Fitzgerald v. Palmer, A--101

Decision Date02 May 1966
Docket NumberNo. A--101,A--101
Citation219 A.2d 512,47 N.J. 106
PartiesRosa B. FITZGERALD, General Administratrix of the Estate of Lonnie J. Fitzgerald, Deceased, and Rosa B. Fitzgerald, Administratrix ad Prosequendum of the Estate of Lonnie J. Fitzgerald, Deceased, Plaintiff-Appellant, v. Dwight R. G. PALMER, Commissioner, State Highway Department of the State of New Jersey, Defendant-Respondent.
CourtNew Jersey Supreme Court

Ira Rabkin, Camden, for appellant (Molotsky, Rabkin & Gross, Camden, attorneys).

Alan B. Handler, First Asst. Atty. Gen., for respondent (Richard Newman, Deputy Atty. Gen., of counsel and on the brief, Arthur J. Sills, Atty. Gen., attorney).
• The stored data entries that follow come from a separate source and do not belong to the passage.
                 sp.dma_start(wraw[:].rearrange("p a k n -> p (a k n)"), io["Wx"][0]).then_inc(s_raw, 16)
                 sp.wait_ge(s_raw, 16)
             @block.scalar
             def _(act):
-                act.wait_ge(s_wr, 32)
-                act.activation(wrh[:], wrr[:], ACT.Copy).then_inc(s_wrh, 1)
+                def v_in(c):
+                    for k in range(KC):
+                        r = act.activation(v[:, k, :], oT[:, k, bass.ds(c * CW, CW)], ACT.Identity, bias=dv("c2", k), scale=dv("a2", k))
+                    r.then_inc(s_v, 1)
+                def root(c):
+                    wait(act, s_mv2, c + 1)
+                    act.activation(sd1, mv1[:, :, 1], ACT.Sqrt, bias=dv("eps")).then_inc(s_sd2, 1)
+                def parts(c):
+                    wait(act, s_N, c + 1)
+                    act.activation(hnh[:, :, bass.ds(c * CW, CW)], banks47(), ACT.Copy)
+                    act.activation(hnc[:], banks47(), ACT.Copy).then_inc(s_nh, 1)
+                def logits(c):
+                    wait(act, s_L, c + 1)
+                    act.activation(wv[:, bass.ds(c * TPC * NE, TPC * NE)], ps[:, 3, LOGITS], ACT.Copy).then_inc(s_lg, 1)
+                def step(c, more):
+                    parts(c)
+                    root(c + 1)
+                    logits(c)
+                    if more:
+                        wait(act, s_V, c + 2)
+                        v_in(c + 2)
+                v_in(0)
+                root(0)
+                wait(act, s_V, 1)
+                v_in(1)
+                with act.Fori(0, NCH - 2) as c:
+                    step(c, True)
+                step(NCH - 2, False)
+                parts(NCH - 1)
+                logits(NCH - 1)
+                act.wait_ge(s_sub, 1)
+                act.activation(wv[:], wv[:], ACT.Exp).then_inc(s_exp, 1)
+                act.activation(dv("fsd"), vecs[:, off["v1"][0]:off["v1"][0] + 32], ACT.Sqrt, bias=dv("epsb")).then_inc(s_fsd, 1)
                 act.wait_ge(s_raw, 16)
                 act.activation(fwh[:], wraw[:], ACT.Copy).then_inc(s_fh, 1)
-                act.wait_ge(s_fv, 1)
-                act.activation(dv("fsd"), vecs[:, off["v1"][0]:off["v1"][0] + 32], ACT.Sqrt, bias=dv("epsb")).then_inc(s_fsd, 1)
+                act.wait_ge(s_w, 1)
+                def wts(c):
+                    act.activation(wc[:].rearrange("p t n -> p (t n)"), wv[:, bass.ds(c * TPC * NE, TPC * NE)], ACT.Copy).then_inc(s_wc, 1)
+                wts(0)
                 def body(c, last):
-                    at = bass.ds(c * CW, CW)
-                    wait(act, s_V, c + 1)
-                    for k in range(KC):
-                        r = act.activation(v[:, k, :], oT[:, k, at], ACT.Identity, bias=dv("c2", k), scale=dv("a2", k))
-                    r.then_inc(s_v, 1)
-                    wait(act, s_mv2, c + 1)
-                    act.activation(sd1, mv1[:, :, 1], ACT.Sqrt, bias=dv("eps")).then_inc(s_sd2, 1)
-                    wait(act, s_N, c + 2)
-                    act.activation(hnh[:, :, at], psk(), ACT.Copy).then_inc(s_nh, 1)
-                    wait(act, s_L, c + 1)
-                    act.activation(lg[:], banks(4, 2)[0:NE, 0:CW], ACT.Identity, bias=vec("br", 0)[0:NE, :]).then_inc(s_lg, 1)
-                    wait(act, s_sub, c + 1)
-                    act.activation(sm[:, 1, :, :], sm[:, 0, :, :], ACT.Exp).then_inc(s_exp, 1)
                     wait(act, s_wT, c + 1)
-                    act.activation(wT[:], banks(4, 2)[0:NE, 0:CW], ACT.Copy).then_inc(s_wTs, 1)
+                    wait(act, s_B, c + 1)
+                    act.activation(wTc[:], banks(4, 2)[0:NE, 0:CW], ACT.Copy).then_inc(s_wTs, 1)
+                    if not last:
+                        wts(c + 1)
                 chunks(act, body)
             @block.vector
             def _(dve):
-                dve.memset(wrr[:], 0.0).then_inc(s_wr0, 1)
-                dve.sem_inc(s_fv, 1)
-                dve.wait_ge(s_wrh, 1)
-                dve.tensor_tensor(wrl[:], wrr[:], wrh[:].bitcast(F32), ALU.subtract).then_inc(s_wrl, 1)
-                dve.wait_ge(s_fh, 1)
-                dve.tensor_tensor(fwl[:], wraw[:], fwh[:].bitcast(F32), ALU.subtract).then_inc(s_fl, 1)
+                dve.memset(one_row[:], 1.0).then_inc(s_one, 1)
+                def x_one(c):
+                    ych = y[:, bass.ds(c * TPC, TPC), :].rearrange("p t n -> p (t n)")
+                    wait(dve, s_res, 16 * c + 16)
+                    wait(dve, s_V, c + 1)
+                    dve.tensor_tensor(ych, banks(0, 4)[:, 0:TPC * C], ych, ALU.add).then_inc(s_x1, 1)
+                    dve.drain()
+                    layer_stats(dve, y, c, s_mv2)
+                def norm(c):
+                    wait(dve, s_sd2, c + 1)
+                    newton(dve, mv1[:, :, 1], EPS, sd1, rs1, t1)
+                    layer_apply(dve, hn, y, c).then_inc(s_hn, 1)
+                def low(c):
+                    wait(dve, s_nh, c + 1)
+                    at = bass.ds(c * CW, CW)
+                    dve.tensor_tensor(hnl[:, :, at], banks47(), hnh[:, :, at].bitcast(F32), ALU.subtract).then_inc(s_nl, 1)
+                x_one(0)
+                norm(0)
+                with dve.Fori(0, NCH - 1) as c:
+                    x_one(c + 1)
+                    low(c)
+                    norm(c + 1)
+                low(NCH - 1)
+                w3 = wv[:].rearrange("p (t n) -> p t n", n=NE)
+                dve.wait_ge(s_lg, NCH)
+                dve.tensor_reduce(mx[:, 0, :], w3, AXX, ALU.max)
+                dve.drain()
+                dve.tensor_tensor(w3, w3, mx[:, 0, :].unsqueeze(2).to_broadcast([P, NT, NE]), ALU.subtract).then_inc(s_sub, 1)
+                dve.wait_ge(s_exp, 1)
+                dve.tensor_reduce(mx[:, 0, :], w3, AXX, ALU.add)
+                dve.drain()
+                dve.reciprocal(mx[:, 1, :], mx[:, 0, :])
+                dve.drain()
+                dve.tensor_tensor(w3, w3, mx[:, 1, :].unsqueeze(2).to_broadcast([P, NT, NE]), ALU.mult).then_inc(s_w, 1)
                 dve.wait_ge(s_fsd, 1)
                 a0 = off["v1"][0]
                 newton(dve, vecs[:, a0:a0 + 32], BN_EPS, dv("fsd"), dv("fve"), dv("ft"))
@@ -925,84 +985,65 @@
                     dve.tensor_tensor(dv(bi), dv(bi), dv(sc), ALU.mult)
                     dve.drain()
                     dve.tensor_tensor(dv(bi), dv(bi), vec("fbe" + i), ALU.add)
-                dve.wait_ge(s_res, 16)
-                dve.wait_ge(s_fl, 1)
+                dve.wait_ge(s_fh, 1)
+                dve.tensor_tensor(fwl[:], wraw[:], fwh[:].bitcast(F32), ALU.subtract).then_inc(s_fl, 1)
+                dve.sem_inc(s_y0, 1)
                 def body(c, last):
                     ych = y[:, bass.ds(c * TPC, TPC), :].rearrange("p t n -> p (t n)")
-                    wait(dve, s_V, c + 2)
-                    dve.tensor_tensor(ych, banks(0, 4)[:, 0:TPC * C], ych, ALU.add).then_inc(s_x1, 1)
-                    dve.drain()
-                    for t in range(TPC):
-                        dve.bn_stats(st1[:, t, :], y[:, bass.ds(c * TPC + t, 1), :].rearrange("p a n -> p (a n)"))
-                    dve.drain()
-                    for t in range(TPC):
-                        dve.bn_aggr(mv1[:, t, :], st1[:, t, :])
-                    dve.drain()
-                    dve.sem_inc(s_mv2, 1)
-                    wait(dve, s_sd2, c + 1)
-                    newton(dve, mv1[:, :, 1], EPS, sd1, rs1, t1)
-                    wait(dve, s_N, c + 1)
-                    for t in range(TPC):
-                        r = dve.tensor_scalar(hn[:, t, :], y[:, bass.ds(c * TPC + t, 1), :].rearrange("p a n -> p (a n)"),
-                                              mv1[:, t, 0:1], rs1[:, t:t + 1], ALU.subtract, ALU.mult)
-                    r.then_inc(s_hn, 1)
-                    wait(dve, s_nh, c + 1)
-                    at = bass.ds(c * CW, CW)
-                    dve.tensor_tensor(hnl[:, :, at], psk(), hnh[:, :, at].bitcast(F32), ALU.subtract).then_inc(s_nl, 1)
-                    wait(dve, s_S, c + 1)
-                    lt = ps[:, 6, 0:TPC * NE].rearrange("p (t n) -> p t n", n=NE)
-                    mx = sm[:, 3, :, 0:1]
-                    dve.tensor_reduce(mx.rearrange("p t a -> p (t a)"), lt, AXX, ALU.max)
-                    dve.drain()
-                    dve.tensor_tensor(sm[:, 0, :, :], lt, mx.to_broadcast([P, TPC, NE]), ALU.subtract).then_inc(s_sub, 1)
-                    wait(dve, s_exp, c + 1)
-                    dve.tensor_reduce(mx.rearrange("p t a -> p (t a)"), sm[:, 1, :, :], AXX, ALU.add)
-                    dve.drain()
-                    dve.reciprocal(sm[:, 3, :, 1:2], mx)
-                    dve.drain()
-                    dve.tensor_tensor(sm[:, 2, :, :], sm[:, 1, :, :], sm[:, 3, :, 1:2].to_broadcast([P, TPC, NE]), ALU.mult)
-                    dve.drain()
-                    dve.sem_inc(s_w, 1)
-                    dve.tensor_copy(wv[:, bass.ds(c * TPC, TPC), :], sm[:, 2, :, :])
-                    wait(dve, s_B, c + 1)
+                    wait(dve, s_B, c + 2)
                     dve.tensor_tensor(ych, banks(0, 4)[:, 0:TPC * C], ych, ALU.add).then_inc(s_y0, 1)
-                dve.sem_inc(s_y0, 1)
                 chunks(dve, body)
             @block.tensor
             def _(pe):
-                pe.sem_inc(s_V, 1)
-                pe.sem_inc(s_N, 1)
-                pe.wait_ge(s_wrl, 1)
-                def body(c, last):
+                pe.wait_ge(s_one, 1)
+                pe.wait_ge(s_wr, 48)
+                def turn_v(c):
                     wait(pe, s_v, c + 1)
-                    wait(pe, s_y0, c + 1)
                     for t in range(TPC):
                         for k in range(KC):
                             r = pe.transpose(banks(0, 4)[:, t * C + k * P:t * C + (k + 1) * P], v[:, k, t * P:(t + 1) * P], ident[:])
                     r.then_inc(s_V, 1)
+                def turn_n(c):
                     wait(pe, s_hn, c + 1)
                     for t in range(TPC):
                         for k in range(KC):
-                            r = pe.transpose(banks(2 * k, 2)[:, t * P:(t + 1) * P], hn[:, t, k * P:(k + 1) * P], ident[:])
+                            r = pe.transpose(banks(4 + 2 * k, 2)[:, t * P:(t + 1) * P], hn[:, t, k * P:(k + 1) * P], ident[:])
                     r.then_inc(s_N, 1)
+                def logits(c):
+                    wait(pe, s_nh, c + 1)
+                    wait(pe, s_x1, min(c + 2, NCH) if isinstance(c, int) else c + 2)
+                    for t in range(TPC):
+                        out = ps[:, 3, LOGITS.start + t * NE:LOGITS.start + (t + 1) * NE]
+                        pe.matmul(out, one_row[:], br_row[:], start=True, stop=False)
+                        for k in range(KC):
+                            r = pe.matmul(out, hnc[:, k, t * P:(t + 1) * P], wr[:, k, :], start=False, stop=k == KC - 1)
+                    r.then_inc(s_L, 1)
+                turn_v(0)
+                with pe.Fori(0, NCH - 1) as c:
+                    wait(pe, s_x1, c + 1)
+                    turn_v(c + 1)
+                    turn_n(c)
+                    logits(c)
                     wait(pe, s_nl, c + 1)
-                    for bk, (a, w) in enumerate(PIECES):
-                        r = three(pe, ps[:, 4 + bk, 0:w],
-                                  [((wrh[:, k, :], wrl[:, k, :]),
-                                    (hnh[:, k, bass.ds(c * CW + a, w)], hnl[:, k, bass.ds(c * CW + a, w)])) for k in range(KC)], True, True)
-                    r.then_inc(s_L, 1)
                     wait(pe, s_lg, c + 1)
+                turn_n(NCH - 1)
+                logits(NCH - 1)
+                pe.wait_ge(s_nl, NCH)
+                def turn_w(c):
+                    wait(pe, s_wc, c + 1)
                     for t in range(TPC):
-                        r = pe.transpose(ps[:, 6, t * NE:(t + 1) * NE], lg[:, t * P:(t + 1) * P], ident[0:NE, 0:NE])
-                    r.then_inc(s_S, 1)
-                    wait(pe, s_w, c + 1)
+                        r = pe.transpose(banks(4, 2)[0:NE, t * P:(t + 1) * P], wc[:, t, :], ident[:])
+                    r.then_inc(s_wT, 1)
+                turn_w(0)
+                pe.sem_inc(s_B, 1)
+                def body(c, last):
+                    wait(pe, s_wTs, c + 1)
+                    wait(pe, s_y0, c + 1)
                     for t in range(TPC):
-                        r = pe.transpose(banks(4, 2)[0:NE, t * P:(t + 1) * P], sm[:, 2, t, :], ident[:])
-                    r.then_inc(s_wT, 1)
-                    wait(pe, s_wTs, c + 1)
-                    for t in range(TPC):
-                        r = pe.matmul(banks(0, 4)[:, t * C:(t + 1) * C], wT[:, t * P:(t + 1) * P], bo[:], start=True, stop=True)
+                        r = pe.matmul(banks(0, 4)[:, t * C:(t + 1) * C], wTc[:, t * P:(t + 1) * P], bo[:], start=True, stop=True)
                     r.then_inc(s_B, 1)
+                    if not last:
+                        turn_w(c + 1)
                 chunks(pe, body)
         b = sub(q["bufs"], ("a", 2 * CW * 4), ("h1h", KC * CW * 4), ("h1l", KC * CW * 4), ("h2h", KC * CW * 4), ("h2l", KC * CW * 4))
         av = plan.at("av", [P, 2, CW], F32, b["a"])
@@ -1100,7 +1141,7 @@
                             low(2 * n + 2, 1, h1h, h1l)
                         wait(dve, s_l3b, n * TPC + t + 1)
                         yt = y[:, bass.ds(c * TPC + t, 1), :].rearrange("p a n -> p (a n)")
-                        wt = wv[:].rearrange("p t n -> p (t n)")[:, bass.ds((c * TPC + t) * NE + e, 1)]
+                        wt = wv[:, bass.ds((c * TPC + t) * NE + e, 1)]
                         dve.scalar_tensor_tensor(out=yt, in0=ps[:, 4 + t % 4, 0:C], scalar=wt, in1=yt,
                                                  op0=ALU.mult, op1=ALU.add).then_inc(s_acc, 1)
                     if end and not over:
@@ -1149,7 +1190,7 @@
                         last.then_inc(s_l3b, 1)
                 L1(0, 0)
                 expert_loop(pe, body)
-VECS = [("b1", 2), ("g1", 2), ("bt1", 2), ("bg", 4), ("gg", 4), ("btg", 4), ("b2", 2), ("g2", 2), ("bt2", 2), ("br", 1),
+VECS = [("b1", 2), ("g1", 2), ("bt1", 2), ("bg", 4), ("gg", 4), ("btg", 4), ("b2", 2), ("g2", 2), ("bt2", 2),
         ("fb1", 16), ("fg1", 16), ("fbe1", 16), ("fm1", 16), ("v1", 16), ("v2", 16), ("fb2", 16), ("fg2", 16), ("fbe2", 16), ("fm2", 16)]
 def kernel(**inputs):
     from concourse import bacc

The opinion of the court was delivered by

WEINTRAUB, C.J.

Plaintiff's decedent was killed when his automobile was struck by a piece of concrete weighing about 60 pounds dropped by an unknown person from an overhead crossing constructed by the State Highway Department. The event was unquestionably a criminal one. The culprit had carried the piece of concrete a considerable distance to the point from which it was released to the road below. The suit is against the State Highway Commissioner, not individually, but in his official capacity. Plaintiff acknowledges the suit is against the State. The thesis of the wrong is that the State was negligent in its construction of the overpass in that it did not erect wire fences to prevent a criminal attack. The trial court granted a motion for judgment on the ground that the complaint did not state a cause of action. We certified the appeal before argument in the Appellate Division.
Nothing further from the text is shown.